Martelando: o que esperar taticamente de Marcelo Martelotte no Santa Cruz

Por: Felipe Holanda e Ivan Mota

Ouvindo o toque do martelo na poeira. Em meio à crise estrutural, Marcelo Martelotte retorna ao Santa Cruz para tirar “leite de pedra” e recolocar a Cobra Coral de volta à normalidade, missão quase impossível. Ao lado de Martelotte, o também velho conhecido Zé Teodoro será o coordenador técnico; Leston Júnior foi demitido após manifesto em entrevista pós vitória sobre o Atlético-BA.

Nesta análise, o Pernambutático destrincha taticamente as principais características do treinador, com conceitos, modelos de jogo, pontos fortes e fracos, números históricos, e tudo que se pode esperar da quinta passagem de Martelotte pelo Arruda.

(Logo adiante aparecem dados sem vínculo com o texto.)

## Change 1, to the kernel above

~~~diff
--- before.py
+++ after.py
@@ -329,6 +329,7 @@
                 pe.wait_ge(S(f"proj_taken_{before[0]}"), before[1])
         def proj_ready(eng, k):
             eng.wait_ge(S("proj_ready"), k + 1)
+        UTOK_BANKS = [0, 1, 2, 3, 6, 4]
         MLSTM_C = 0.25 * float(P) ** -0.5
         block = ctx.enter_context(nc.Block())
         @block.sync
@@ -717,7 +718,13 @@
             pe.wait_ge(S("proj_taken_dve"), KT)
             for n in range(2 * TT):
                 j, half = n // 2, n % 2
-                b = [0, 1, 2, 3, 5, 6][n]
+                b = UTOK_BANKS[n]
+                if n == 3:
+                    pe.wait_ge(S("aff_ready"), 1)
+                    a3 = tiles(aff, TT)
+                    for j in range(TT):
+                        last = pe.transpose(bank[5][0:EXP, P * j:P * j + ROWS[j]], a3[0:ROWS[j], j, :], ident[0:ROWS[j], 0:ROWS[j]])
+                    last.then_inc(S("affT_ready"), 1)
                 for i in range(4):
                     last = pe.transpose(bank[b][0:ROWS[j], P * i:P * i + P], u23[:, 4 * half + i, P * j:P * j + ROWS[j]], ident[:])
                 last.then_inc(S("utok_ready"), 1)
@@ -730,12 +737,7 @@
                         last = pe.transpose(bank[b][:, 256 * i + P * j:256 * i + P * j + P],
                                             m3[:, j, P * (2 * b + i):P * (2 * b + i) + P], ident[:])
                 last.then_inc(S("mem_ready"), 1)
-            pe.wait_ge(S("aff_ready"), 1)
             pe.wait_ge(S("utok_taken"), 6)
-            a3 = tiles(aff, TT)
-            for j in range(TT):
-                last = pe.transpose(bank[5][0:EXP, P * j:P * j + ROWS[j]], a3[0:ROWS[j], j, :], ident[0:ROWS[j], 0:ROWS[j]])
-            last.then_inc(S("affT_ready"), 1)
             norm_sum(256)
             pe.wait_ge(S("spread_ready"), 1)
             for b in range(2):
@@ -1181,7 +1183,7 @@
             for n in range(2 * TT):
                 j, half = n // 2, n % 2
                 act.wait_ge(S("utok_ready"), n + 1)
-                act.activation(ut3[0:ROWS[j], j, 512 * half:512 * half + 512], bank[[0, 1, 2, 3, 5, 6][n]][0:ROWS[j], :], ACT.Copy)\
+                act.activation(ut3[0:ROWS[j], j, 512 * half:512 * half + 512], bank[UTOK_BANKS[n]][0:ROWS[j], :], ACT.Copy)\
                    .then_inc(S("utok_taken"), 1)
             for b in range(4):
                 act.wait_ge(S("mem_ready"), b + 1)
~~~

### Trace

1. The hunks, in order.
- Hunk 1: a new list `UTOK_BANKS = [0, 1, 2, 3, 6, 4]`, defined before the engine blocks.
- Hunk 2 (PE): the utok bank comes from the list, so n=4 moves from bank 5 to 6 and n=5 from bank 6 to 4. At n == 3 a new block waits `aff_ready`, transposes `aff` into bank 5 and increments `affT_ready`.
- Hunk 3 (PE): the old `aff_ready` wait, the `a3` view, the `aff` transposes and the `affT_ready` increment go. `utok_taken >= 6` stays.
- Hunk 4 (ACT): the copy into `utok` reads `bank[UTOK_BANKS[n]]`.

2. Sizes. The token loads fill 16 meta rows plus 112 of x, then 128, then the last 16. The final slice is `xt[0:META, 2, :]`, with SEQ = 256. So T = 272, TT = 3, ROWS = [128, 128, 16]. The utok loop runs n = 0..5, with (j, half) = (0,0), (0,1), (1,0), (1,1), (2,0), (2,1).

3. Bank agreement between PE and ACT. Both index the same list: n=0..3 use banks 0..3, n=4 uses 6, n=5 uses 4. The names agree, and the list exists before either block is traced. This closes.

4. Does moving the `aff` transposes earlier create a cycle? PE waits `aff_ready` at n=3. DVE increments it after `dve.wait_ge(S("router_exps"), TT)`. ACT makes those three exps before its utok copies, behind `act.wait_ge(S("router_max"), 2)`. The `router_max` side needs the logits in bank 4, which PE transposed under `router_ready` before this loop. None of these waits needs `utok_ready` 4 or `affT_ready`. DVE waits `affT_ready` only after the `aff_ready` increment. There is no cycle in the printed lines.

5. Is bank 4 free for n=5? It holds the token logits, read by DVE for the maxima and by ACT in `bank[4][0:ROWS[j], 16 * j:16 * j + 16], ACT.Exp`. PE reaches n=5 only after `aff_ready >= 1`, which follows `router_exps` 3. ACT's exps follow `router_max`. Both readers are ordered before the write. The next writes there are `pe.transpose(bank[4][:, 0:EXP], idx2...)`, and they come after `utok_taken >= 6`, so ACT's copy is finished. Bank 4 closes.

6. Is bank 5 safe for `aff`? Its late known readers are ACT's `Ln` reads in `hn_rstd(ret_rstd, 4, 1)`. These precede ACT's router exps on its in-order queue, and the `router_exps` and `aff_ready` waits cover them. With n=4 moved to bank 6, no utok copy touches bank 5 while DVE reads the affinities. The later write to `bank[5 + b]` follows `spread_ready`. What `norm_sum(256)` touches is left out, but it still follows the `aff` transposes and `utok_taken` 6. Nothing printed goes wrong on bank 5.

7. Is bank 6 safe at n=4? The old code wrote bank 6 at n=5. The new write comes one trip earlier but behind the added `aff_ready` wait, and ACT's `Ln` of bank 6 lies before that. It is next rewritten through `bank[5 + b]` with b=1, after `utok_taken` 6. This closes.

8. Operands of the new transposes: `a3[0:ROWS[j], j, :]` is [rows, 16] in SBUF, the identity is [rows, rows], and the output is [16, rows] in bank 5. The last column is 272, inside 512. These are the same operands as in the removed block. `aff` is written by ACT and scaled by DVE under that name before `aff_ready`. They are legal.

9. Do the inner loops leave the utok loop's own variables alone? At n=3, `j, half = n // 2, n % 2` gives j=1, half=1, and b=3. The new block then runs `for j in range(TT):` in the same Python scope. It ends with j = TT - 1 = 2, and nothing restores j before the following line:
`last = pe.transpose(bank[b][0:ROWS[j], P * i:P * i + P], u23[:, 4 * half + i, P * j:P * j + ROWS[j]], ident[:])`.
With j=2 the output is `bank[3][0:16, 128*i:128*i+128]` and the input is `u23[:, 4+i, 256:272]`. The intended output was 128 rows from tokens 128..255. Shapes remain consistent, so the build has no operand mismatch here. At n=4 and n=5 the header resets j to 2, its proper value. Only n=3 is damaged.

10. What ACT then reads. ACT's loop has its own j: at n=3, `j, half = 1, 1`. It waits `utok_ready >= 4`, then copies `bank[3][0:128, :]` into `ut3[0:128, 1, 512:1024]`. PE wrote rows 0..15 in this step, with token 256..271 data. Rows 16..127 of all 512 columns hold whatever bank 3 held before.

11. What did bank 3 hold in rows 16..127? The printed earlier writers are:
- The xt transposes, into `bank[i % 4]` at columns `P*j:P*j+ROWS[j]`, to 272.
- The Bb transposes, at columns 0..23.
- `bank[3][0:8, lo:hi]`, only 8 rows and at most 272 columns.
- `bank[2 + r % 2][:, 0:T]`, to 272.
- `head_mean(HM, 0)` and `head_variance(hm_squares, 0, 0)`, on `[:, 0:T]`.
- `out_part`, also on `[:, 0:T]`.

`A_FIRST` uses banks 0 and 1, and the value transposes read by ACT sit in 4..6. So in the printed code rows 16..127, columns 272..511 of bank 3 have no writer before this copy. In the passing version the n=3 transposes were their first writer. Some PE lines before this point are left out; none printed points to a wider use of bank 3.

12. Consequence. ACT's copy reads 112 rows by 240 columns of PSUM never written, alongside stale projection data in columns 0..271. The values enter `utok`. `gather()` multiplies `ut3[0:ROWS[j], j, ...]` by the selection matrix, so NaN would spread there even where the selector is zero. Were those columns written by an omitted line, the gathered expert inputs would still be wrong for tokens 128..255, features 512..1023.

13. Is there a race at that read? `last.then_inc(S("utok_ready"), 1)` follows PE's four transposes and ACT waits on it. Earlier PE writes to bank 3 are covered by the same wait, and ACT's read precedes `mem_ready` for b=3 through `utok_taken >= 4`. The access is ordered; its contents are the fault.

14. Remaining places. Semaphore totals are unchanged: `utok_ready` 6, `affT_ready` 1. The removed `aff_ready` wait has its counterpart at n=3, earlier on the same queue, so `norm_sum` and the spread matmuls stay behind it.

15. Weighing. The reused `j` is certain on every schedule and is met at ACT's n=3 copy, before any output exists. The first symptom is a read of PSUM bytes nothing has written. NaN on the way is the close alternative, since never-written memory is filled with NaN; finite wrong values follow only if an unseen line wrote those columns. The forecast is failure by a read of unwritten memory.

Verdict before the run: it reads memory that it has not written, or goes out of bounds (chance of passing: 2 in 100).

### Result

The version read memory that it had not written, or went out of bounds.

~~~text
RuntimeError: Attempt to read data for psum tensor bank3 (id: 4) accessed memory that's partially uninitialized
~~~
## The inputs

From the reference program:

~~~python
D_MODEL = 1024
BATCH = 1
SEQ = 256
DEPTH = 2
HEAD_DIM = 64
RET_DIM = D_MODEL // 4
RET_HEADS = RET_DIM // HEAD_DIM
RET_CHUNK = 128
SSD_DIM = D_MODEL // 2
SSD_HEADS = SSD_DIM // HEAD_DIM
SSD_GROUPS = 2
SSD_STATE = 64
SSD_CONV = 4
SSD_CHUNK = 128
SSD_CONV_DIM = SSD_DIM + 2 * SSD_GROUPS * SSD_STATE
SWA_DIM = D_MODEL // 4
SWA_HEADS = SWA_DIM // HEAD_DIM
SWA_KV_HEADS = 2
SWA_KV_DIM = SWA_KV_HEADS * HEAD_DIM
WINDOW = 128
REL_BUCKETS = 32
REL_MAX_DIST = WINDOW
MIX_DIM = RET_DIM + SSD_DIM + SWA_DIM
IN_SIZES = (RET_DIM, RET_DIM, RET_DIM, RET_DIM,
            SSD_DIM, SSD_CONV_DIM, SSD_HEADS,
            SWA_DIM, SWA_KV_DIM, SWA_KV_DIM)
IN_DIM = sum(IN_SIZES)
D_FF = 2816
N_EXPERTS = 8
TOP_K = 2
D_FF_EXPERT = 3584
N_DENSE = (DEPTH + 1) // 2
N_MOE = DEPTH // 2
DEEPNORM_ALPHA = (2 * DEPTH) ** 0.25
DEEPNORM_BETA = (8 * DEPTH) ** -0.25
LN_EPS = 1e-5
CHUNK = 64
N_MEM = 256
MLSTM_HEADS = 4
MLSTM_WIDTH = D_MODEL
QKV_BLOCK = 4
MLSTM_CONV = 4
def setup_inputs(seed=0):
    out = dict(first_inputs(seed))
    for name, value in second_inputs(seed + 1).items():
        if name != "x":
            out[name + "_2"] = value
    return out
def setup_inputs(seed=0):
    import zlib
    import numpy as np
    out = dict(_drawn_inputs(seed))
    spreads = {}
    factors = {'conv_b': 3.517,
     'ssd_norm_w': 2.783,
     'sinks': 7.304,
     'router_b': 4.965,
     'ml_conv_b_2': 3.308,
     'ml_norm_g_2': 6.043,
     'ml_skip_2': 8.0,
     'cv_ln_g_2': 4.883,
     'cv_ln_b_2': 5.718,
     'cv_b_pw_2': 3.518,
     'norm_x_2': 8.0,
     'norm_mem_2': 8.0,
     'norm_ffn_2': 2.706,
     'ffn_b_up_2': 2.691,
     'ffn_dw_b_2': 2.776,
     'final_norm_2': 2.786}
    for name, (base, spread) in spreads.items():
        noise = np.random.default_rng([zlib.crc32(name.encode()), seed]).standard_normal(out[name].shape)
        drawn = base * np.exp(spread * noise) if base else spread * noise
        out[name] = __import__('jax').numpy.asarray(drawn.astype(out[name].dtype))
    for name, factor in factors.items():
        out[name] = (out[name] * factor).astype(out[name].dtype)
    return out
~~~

RETORNO COBERTO DE INCERTEZAS

Quase às escuras. Marcelo Martelotte chega a um Santa Cruz em estado calamitoso, do atraso de salários ao futebol apresentado dentro de campo. Um desafio que poucos aceitariam. Coragem não faltou e agora o novo comandante terá que recuperar um grupo de jogadores, descontentes com a saída de Leston, antes mesmo de pensar propriamente na bola.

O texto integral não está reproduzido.